### ACTIVITY
Your answer should be every line below that includes the word "loses".
━━━
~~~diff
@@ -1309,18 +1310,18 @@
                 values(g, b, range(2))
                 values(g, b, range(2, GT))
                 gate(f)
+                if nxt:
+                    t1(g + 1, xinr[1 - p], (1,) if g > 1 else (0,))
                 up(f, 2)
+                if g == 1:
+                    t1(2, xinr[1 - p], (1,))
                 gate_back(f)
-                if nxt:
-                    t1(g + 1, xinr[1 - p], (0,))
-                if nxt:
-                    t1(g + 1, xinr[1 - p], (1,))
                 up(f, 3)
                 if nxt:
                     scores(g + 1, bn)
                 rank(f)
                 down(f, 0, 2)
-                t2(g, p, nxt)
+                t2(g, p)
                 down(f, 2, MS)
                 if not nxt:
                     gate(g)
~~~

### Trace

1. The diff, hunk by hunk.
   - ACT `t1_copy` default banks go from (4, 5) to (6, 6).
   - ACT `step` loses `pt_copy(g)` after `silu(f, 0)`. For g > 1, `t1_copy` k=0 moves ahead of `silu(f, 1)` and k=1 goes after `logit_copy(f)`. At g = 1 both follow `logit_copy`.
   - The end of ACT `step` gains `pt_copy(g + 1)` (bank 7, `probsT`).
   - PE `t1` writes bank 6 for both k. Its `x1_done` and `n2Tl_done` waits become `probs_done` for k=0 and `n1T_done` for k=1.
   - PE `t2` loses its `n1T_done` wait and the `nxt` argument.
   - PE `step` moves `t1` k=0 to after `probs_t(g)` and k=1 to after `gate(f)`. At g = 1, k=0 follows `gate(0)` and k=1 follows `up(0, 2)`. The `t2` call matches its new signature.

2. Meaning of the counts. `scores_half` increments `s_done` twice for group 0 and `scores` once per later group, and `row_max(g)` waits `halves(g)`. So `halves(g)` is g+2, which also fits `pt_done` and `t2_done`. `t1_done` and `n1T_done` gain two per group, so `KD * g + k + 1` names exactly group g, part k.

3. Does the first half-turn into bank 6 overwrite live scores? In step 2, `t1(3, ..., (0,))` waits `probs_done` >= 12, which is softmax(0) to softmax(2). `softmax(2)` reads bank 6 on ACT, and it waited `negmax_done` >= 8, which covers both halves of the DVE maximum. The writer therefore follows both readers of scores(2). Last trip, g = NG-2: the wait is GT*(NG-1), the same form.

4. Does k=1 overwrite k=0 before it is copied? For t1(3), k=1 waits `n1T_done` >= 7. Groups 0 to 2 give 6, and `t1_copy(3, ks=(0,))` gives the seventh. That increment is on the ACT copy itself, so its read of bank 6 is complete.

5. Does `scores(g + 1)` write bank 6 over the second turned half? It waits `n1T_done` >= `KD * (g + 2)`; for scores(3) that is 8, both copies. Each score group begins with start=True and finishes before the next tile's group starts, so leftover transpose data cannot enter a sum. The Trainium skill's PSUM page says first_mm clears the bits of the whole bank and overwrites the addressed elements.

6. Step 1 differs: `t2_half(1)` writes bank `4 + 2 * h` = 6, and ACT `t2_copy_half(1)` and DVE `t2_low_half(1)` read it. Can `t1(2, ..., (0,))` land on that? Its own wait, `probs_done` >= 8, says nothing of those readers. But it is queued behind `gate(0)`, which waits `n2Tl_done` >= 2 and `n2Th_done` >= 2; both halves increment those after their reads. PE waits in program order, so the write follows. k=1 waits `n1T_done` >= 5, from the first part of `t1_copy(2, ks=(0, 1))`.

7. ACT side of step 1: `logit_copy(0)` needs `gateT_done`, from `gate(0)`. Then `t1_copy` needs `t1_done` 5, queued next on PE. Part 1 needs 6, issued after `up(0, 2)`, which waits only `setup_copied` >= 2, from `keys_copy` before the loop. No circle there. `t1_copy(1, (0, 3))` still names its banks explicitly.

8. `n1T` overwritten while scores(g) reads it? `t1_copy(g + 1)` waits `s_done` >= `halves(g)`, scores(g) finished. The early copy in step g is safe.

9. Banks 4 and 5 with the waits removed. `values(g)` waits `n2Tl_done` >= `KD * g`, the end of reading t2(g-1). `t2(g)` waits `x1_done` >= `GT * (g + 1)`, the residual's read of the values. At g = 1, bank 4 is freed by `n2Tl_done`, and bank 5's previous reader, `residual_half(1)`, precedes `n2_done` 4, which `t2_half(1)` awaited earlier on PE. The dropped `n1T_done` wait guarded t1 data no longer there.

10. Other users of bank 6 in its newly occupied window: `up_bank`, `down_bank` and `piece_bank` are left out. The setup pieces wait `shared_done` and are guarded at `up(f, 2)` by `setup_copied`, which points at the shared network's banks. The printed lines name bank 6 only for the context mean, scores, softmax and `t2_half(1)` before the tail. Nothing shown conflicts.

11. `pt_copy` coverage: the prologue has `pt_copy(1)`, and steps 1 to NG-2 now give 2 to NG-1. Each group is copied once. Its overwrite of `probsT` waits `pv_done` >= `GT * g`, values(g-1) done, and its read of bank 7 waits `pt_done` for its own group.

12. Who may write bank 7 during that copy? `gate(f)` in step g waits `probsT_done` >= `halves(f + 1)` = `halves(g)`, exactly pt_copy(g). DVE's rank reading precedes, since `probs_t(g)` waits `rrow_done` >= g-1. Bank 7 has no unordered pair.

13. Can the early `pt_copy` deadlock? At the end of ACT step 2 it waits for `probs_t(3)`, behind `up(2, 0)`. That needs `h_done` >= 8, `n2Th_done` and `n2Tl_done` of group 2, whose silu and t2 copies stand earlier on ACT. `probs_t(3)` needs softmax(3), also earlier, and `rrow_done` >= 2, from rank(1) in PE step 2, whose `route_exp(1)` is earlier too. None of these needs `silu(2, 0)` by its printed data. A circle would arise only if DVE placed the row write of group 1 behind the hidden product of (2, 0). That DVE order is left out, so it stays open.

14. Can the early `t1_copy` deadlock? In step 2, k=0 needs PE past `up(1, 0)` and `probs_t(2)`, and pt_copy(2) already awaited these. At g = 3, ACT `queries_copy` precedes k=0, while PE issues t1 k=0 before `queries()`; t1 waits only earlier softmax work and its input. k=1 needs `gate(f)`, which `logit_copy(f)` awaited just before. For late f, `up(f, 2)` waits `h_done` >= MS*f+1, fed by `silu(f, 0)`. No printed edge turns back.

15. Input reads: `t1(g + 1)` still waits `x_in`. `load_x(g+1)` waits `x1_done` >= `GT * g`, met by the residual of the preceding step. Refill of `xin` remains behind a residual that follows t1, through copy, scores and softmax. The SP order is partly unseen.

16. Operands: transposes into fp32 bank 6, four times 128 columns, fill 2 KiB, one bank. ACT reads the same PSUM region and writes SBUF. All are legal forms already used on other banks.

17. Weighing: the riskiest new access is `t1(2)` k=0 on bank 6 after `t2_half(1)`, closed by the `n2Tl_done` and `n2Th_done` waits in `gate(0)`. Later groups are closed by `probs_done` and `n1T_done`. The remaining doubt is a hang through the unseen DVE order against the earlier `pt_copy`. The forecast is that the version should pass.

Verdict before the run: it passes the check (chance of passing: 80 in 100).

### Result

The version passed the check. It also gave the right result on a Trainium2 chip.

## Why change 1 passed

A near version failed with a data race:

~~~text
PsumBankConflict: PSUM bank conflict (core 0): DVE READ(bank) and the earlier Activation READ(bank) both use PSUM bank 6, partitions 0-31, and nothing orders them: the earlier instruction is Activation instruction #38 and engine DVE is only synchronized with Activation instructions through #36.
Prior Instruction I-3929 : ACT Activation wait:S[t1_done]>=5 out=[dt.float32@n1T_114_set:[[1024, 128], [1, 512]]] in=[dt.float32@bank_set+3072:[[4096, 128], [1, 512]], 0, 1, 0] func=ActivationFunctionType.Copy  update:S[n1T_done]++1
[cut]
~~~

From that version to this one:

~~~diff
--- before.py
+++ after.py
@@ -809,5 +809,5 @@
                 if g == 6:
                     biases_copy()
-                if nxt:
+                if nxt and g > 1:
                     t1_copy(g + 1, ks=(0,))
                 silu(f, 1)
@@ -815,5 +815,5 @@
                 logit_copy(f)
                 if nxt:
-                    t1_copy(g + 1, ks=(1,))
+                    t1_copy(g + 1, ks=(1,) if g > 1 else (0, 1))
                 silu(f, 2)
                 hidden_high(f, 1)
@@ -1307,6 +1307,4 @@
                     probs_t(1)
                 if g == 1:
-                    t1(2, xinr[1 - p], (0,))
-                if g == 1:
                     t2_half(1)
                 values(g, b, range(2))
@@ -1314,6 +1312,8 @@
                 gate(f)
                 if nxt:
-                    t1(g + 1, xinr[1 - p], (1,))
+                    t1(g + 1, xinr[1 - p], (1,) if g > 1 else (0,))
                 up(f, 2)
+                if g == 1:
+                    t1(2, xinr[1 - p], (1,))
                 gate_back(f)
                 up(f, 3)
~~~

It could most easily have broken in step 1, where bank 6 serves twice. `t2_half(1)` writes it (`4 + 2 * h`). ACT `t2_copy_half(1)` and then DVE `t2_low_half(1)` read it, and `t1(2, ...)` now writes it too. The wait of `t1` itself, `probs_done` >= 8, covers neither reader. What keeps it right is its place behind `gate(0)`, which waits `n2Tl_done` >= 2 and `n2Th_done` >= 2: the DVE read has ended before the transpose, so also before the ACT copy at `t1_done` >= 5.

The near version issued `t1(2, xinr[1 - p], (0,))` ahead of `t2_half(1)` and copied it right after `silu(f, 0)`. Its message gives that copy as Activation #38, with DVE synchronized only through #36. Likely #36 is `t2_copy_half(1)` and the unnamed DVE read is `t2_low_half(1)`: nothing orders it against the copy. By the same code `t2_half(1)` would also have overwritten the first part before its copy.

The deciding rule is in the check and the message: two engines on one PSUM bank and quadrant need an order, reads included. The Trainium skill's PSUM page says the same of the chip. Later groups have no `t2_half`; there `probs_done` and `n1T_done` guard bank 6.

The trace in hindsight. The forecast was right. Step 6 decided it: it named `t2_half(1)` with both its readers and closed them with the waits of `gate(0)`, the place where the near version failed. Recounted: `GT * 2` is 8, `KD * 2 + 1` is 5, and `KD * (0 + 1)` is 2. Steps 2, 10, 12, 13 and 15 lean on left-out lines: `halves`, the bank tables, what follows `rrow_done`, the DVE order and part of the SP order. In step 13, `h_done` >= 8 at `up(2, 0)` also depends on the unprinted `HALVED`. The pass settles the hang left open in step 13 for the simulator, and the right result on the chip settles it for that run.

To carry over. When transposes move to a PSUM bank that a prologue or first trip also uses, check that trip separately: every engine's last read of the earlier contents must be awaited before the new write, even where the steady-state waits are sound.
━━━
### EXERCISE SOLUTION
   - ACT `step` loses `pt_copy(g)` after `silu(f, 0)`. For g > 1, `t1_copy` k=0 moves ahead of `silu(f, 1)` and k=1 goes after `logit_copy(f)`. At g = 1 both follow `logit_copy`.
   - PE `t2` loses its `n1T_done` wait and the `nxt` argument.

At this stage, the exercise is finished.